Rz. 96

Bei der Interessenabwägung ist auf die tatsächliche Dauer des Arbeitsverhältnisses bis zu dem Zeitpunkt des vorgesehenen Eintritts in den Ruhestand und nicht auf die fiktive Kündigungsfrist abzustellen.[167]

Aus diesem Grund ist es entscheidend, ob Umstände vorliegen, die es für den Arbeitgeber zumutbar erscheinen lassen, ein inhaltsleeres Arbeitsverhältnis möglicherweise über mehrere Jahre hinweg aufrecht zu erhalten. Es ist ein besonders strenger Prüfungsmaßstab anzulegen, um dem besonderen Kündigungsschutz Rechnung zu tragen.[168]

 

Rz. 97

 

Hinweis

Das BAG nimmt weder bei der Frage des Vorliegens eines wichtigen Grundes noch bei der Interessenabwägung eine Überprüfung der wirtschaftlichen Vorteile des Arbeitgebers zu den wirtschaftlichen Nachteilen des Arbeitnehmers vor.
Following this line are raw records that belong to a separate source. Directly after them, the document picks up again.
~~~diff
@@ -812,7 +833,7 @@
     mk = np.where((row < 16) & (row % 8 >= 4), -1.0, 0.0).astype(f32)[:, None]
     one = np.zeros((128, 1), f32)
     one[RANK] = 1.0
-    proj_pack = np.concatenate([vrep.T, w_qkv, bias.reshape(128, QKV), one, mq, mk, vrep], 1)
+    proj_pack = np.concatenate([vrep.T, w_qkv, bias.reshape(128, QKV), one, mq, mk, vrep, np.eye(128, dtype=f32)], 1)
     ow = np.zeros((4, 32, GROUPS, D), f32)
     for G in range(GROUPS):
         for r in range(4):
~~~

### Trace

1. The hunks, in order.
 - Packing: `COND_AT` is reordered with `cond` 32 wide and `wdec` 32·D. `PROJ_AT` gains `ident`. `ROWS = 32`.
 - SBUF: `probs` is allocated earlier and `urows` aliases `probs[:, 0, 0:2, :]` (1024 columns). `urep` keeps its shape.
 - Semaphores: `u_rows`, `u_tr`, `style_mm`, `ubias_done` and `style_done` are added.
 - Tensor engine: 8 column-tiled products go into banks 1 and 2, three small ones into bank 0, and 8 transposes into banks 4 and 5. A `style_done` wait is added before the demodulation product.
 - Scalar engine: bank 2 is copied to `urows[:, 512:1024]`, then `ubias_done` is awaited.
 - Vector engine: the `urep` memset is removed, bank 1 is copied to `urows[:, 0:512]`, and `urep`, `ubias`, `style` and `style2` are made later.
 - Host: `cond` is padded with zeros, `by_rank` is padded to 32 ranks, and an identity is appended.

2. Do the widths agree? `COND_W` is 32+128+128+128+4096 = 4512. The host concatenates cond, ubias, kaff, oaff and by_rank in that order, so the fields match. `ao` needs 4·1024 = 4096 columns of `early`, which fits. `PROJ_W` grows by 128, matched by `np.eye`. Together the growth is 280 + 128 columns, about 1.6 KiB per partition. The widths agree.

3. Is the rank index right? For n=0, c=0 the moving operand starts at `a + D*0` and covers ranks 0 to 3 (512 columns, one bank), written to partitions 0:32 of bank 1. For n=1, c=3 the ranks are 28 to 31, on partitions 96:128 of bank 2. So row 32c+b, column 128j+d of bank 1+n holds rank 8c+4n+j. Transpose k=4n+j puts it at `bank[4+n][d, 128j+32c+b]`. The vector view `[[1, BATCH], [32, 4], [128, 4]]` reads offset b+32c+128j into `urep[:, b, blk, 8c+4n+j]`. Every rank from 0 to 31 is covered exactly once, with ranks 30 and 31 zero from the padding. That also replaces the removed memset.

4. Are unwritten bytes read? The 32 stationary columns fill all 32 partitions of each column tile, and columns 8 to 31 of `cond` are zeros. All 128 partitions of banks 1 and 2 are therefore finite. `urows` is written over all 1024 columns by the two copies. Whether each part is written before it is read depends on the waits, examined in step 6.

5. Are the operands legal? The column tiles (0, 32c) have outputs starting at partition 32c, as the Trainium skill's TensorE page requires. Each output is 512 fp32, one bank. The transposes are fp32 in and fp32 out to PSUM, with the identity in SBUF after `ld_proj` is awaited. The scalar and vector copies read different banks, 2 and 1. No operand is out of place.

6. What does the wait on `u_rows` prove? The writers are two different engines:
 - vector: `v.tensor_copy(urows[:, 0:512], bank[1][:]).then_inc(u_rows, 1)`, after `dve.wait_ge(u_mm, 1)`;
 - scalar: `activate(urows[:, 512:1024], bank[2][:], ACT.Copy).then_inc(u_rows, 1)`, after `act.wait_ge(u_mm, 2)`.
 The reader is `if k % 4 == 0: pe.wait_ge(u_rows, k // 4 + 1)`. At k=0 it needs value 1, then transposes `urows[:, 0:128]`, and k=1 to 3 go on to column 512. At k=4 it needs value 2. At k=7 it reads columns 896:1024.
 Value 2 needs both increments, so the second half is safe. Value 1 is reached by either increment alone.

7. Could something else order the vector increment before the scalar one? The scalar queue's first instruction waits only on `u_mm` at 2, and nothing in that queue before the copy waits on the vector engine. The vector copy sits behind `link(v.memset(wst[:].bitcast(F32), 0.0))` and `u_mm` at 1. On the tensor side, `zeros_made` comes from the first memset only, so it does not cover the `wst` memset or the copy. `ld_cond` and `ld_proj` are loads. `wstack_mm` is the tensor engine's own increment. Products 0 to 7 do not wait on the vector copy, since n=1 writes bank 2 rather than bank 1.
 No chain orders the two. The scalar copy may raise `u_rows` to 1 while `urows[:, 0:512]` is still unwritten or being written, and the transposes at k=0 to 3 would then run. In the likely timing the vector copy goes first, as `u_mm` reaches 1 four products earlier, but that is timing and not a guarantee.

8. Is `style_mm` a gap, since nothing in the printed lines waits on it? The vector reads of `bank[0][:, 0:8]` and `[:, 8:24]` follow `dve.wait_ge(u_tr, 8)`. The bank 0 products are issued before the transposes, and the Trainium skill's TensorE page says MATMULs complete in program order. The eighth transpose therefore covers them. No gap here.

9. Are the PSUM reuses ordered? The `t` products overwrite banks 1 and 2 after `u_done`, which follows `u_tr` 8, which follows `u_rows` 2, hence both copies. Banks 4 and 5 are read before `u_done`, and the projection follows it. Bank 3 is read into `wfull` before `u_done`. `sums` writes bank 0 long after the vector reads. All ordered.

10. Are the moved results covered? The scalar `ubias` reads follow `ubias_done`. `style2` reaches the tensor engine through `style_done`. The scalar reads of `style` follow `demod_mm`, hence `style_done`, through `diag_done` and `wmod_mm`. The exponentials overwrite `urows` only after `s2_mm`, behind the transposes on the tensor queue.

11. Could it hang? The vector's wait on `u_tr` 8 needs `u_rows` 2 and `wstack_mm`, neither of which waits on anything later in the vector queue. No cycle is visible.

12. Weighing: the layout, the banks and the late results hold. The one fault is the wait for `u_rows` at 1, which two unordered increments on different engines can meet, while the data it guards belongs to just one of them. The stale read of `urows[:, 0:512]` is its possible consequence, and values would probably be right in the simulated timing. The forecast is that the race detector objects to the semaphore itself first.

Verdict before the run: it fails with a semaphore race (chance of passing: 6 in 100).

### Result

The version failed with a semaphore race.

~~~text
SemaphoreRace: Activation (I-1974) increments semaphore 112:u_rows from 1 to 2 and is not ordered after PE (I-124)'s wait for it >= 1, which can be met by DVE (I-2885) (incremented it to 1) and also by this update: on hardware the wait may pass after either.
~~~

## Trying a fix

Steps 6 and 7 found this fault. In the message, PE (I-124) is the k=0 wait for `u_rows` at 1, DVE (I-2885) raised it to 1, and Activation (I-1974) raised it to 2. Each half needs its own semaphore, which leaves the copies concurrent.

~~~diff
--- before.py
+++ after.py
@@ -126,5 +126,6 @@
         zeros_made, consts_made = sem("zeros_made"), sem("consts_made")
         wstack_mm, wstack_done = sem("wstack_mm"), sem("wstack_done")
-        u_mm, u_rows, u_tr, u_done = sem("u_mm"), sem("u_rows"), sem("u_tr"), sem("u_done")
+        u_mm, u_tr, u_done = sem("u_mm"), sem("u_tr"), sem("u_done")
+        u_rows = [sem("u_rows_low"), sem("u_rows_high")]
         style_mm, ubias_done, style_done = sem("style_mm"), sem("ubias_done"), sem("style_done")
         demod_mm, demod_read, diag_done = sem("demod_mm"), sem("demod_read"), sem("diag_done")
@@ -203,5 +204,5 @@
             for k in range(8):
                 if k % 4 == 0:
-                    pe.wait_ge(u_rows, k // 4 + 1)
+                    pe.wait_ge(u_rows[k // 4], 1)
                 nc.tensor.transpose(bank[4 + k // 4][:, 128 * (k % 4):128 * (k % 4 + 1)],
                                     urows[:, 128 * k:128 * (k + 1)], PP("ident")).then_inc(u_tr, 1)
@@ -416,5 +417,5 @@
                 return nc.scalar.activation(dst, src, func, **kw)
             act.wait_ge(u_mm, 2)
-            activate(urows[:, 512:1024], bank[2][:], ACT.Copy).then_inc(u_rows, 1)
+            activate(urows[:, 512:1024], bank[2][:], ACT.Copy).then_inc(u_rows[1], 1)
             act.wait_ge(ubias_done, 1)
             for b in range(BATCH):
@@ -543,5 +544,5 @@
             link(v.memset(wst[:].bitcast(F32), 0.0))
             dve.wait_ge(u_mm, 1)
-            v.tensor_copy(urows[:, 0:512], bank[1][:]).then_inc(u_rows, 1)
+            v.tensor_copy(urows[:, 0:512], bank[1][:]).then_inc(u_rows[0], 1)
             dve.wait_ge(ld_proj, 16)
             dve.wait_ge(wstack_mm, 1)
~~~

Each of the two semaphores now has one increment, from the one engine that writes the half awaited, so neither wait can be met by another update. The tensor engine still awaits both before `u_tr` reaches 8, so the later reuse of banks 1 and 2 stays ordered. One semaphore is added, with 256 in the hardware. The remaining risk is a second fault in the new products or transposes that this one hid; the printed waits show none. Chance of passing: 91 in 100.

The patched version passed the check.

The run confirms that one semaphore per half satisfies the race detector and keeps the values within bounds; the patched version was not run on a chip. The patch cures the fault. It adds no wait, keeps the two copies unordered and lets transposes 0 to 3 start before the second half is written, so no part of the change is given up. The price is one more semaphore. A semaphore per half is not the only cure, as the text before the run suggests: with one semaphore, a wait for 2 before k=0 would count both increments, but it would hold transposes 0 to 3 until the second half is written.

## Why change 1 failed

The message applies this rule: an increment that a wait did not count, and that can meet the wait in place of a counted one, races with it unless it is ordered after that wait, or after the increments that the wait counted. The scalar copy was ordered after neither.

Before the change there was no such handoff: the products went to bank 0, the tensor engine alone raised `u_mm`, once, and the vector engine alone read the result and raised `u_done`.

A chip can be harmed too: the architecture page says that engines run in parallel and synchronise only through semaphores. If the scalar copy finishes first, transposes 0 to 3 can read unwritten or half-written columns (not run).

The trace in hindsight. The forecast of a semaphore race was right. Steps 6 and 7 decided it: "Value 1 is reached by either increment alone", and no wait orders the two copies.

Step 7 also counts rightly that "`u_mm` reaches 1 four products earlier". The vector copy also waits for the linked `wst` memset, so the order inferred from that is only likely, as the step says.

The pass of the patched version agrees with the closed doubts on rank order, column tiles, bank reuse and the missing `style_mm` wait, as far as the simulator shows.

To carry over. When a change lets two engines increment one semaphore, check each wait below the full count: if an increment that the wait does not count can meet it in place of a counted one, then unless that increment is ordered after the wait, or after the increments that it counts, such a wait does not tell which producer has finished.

Das BAG geht auch bei der unternehmerischen Entscheidung in den Fällen der Kündigung eines außerordentlich unkündbaren Arbeitnehmers davon aus, dass auch die bei betrieblich organisatorischen Maßnahmen zugrunde liegende unternehmerische Entscheidung nur daraufhin zu überprüfen ist, ob diese offensichtlich unsachlich, unvernünftig oder willkürlich ist.

Ob die Unternehmerentscheidung nur einen einzigen Arbeitnehmer, der außerordentlich unkündbar ist, betrifft, in dem seine Tätigkeit fremd vergeben wird, hat nach dem BAG keinen Einfluss auf die Frage, ob eine Weiterbeschäftigungsmöglichkeit anzunehmen sei oder die Interessenabwägung zugunsten des Arbeitnehmers auszufallen habe.[169] Diese Ansicht kann im Hinblick darauf, dass § 626 BGB grundsätzlich ausdrücklich eine Interessenabwägung vorsieht, nicht geteilt werden.[170]

[168] HaKo/Mestwerdt/Zimmermann, § 1 Teil F KSchG Rn 756.
[170] HK-ArbR/Schubert, § 1 KSchG Rn 457.